SHARING IS CARING, or at least catching. In October the Booker prize divided the 2019 award between two authors, Bernadine Evaristo and Margaret Atwood, as the judges said that they “couldn’t separate” the novels. This week the Bad Sex in Fiction award, for the year’s most toe-curling depictions of literary coupling, also announced two victors, for “there was no separating [them]”. Now the Turner prize, Britain’s premier award for contemporary art, has been awarded to all four shortlisted artists at once.
Rather than the product of indecisive judges, the surprise announcement on December 3rd came after the four nominees—Lawrence Abu Hamdan, Helen Cammock, Oscar Murillo and Tai Shani—lobbied the jury to treat them as a collective. The artists met for the first time earlier this year at the prize’s official exhibition at Turner Contemporary in Margate. In a joint letter to the judges, who were chaired by Alex Farquharson, director of Tate Britain, they said: “Each of us makes art about social and political issues and contexts we believe are of great importance and urgency. The politics we deal with differ greatly, and for us it would feel problematic if they were pitted against each other, with the implication that one was more important, significant or more worthy of attention than the others.”
“At this time of political crisis in Britain and much of the world, when there is already so much that divides and isolates people and communities, we feel strongly motivated to use the occasion of the prize to make a collective statement in the name of commonality, multiplicity and solidarity—in art as in society.” The judges concurred, and divided the £40,000 ($52,200) award equally between them. (£25,000 usually goes to the winner, with the other shortlisted artists receiving £5,000.)
A self-described “ear-witness” artist, Mr Abu Hamdan, who is 34, uses interviews with former detainees from the notorious Sednaya military prison, north of Damascus, as a way of exploring sound, memory and human rights. Ms Cammock, a 49-year-old artist from Staffordshire, specialises in social history, using film and photography as well as text and performance to look at the role of women, principally in the civil-rights movement in Northern Ireland.
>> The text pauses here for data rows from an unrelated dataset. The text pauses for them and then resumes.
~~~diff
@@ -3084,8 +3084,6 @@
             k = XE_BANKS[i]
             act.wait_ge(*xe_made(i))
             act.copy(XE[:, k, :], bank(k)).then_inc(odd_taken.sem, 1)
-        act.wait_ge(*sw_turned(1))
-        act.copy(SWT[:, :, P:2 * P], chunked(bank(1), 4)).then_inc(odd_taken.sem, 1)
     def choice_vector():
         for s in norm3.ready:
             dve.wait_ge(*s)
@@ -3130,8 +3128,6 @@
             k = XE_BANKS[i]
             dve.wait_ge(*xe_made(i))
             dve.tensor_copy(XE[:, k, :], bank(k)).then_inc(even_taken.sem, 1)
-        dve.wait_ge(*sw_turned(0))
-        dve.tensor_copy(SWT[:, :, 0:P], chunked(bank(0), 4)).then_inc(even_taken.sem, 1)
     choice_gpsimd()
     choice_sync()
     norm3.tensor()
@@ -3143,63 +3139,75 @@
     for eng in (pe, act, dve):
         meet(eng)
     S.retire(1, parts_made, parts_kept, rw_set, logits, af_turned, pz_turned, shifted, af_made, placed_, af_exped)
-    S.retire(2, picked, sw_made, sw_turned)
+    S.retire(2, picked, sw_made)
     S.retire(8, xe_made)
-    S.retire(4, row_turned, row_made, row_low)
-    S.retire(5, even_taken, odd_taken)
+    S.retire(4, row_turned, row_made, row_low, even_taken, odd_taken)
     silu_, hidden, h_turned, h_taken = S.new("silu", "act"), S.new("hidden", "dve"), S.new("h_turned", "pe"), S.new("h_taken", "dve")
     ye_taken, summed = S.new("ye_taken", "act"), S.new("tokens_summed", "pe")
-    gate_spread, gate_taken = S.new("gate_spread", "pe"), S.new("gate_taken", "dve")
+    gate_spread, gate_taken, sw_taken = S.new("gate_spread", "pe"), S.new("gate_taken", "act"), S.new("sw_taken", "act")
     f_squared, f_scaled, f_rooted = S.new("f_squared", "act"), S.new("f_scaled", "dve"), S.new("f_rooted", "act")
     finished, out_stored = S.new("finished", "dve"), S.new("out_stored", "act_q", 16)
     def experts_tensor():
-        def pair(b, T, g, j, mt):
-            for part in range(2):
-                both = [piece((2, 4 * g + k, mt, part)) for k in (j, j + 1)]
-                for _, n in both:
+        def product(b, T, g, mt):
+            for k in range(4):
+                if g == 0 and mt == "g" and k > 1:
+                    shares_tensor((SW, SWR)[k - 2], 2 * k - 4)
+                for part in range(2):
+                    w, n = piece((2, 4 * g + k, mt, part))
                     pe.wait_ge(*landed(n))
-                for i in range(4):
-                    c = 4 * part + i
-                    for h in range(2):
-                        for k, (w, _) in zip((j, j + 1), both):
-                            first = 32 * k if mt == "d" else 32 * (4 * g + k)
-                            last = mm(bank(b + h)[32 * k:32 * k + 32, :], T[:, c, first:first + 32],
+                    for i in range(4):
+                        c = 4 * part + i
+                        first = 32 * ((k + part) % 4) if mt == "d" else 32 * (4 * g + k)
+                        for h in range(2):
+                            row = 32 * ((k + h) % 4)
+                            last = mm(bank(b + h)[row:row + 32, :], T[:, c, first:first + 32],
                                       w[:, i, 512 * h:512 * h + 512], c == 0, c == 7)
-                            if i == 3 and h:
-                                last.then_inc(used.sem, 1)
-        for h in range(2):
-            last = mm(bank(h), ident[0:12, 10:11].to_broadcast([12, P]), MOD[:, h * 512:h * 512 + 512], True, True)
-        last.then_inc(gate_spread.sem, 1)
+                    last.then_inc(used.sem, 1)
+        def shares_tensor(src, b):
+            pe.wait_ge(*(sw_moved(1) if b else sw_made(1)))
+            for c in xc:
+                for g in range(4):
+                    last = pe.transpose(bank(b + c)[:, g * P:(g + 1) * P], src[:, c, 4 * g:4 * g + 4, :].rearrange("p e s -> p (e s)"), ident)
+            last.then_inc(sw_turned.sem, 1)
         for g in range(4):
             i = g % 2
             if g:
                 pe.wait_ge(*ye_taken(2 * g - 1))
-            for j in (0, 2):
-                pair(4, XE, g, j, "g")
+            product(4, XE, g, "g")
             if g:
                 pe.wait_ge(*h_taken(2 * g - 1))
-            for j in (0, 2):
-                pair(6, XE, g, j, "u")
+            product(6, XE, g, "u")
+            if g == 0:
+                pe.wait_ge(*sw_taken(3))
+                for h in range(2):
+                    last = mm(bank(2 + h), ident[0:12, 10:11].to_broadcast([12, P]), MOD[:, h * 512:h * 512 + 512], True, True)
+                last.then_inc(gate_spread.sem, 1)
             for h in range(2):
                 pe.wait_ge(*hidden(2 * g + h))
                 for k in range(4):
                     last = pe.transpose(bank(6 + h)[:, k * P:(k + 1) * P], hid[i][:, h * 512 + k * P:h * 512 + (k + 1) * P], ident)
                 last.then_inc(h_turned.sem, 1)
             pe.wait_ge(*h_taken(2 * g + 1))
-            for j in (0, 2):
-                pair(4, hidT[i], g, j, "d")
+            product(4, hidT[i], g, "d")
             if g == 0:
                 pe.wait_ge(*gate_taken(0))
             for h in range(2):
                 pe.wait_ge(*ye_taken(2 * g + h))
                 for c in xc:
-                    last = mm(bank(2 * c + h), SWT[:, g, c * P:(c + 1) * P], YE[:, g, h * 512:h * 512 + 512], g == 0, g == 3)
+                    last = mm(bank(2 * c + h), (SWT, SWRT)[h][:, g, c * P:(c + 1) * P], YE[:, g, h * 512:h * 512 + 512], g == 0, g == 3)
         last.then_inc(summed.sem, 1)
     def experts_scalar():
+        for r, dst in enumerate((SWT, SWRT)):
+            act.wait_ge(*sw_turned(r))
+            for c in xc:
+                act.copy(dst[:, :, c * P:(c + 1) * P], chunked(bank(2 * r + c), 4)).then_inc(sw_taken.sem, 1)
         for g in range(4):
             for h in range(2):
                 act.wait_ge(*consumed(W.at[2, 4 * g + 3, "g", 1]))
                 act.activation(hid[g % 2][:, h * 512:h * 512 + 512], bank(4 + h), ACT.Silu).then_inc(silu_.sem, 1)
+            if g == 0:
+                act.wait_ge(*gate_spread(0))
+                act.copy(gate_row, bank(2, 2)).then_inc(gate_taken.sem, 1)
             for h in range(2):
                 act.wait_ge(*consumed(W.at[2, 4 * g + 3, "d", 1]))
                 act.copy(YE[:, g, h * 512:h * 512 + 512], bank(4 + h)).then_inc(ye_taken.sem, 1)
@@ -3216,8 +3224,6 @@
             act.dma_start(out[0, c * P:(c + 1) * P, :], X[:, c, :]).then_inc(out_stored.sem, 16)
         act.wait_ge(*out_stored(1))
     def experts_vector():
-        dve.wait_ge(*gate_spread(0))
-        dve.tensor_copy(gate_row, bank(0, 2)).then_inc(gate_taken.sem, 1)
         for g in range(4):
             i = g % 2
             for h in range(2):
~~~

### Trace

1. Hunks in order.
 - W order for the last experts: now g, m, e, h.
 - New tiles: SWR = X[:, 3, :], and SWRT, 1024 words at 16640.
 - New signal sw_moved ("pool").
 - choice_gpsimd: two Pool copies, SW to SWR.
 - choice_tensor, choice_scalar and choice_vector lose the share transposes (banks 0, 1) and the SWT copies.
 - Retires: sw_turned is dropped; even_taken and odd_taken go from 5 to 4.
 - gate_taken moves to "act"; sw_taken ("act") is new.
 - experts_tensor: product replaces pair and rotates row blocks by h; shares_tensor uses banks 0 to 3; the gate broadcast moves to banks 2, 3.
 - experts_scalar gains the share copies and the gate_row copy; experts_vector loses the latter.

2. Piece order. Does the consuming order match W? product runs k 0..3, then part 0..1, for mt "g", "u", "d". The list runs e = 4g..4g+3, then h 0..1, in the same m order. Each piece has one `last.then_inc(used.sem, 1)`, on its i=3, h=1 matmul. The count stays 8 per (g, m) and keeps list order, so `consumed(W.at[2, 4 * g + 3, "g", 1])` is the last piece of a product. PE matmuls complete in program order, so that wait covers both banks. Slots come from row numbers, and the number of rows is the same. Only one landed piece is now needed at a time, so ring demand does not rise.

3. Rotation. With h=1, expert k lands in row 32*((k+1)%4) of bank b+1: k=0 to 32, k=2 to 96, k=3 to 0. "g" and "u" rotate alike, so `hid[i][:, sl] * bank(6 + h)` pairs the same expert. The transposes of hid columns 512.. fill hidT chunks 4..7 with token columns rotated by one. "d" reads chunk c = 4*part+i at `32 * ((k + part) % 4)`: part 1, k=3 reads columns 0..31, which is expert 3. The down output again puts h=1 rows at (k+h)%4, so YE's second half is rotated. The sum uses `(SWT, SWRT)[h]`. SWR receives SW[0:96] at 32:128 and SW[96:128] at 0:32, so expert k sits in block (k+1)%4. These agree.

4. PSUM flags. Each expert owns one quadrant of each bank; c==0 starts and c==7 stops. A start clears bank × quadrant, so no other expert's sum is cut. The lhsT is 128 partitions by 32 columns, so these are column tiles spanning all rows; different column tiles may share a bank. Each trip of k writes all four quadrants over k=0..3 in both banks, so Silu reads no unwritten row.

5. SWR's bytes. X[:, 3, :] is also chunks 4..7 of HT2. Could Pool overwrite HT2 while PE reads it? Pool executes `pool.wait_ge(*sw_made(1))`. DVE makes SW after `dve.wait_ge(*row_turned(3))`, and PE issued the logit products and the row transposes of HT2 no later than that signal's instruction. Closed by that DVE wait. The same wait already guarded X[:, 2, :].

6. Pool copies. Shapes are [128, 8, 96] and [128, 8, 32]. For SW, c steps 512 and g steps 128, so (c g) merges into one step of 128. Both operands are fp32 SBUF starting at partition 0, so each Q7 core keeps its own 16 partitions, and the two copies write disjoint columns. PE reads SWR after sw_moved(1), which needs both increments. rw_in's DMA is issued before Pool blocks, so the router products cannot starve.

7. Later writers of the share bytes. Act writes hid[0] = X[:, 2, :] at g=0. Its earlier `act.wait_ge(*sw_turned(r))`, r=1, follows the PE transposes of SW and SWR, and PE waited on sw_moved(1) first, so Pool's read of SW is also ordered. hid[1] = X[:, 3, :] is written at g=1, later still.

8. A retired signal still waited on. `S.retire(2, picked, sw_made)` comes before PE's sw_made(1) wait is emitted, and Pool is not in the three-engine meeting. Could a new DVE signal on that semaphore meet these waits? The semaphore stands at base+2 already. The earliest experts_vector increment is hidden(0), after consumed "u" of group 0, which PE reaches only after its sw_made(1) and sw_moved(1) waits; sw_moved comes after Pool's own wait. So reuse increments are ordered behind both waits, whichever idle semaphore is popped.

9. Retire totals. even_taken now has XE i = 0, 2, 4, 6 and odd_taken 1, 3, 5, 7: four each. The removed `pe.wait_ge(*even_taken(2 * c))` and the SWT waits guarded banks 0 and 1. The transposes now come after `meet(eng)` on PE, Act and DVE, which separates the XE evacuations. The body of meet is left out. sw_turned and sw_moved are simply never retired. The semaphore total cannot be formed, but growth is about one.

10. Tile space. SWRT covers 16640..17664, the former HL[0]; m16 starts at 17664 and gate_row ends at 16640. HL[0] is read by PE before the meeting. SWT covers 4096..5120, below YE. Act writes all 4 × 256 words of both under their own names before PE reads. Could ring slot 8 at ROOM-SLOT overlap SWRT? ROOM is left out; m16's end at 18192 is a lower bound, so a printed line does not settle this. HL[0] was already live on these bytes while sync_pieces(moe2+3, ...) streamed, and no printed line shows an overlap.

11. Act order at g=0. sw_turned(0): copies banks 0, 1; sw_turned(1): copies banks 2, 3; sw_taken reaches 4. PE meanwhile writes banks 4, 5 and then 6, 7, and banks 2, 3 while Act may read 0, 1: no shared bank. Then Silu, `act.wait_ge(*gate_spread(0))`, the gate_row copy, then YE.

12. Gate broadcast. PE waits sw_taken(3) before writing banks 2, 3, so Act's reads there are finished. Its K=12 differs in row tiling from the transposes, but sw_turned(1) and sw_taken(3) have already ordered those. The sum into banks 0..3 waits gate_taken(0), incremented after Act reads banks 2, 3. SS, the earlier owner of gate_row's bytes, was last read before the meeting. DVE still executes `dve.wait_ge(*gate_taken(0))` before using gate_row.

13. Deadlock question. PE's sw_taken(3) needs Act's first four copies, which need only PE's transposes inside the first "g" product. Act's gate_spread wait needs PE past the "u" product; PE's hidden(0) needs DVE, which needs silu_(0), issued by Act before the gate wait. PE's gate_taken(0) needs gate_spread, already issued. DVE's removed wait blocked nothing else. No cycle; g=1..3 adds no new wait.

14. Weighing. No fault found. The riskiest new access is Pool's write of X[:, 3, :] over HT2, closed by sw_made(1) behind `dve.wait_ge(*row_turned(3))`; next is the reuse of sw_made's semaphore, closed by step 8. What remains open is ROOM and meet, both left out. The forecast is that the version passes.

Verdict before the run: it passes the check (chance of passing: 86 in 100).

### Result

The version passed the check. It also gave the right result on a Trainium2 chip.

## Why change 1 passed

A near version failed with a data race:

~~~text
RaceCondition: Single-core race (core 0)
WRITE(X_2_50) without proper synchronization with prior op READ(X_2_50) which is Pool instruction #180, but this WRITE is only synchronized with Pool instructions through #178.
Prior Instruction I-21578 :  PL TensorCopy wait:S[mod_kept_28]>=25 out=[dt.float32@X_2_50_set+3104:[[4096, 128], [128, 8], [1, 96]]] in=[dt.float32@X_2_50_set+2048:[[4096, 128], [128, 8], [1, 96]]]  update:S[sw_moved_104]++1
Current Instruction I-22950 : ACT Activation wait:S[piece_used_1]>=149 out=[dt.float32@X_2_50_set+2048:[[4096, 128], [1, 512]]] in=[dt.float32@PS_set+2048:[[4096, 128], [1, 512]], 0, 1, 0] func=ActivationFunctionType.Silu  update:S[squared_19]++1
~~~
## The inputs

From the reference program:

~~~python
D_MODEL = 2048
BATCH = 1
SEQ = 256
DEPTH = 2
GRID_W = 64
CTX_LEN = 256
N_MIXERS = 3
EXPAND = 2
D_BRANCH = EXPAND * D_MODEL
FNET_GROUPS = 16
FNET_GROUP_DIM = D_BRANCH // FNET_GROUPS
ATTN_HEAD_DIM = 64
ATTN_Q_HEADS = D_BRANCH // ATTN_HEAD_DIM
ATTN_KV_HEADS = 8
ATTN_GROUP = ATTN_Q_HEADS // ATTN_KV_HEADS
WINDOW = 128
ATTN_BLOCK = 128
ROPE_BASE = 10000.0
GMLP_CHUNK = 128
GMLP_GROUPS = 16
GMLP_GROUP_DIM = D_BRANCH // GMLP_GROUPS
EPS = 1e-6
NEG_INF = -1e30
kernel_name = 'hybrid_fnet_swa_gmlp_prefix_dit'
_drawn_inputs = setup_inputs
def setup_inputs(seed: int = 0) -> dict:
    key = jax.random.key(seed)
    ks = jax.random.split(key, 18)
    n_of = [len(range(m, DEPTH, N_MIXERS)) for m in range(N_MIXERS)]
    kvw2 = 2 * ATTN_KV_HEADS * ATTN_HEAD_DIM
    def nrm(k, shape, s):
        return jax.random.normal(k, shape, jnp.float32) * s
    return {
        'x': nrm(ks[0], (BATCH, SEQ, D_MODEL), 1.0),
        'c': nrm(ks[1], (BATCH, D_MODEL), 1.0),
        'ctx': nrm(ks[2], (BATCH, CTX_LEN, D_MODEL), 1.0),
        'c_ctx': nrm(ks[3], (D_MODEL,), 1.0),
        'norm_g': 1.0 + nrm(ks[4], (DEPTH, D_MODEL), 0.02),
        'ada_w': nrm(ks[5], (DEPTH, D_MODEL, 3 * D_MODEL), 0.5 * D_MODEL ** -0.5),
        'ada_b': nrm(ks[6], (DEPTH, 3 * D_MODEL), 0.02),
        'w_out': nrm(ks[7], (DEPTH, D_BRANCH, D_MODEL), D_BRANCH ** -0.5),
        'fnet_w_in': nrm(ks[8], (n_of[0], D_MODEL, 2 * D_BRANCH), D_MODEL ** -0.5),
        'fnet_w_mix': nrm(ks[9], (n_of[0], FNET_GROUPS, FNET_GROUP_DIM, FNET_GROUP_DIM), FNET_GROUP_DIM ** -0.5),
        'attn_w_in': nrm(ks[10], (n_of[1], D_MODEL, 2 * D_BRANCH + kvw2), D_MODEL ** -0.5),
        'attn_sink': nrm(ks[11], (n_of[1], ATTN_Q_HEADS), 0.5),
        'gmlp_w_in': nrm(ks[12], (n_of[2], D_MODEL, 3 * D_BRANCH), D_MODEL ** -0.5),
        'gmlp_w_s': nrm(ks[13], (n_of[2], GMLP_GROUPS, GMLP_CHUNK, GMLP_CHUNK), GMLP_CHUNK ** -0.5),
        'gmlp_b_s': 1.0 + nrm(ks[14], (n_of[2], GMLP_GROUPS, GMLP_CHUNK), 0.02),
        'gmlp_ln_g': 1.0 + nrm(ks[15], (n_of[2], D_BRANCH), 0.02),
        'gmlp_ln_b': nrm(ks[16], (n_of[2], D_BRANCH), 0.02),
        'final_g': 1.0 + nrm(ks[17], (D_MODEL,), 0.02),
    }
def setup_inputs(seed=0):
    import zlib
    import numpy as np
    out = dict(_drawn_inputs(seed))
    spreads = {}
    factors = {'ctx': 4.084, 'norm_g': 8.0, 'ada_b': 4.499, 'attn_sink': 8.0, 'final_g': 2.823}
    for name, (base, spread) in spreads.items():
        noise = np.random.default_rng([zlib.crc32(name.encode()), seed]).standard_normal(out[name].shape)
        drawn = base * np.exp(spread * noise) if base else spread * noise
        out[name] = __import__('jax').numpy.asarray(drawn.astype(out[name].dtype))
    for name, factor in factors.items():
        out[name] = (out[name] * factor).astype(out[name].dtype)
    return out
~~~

The youngest of the four artists, Oscar Murillo (33), whose work has recently been shown at Kettle’s Yard in Cambridge and at the chi K11 art museum in Shanghai, puts a contemporary twist on conventional sculpture; he uses recycled materials to create figures from his native Colombia in a study of globalisation and displaced migrants. Tai Shani, 43, who teaches at the Royal College of Art and whose work is the most surreal of the four winners, has used “The Book of the City of Ladies”, a proto-feminist text by Christine de Pizan, a 15th-century Venetian-born French poet, to create a piece about an allegorical city populated by women and creatures of fantasy.
Their work emphasises social exclusion and silenced voices with considerable imagination and power. Seen together, the four artworks—which are on display until January 12th in Margate—are proof that, in this instance at least, more is more.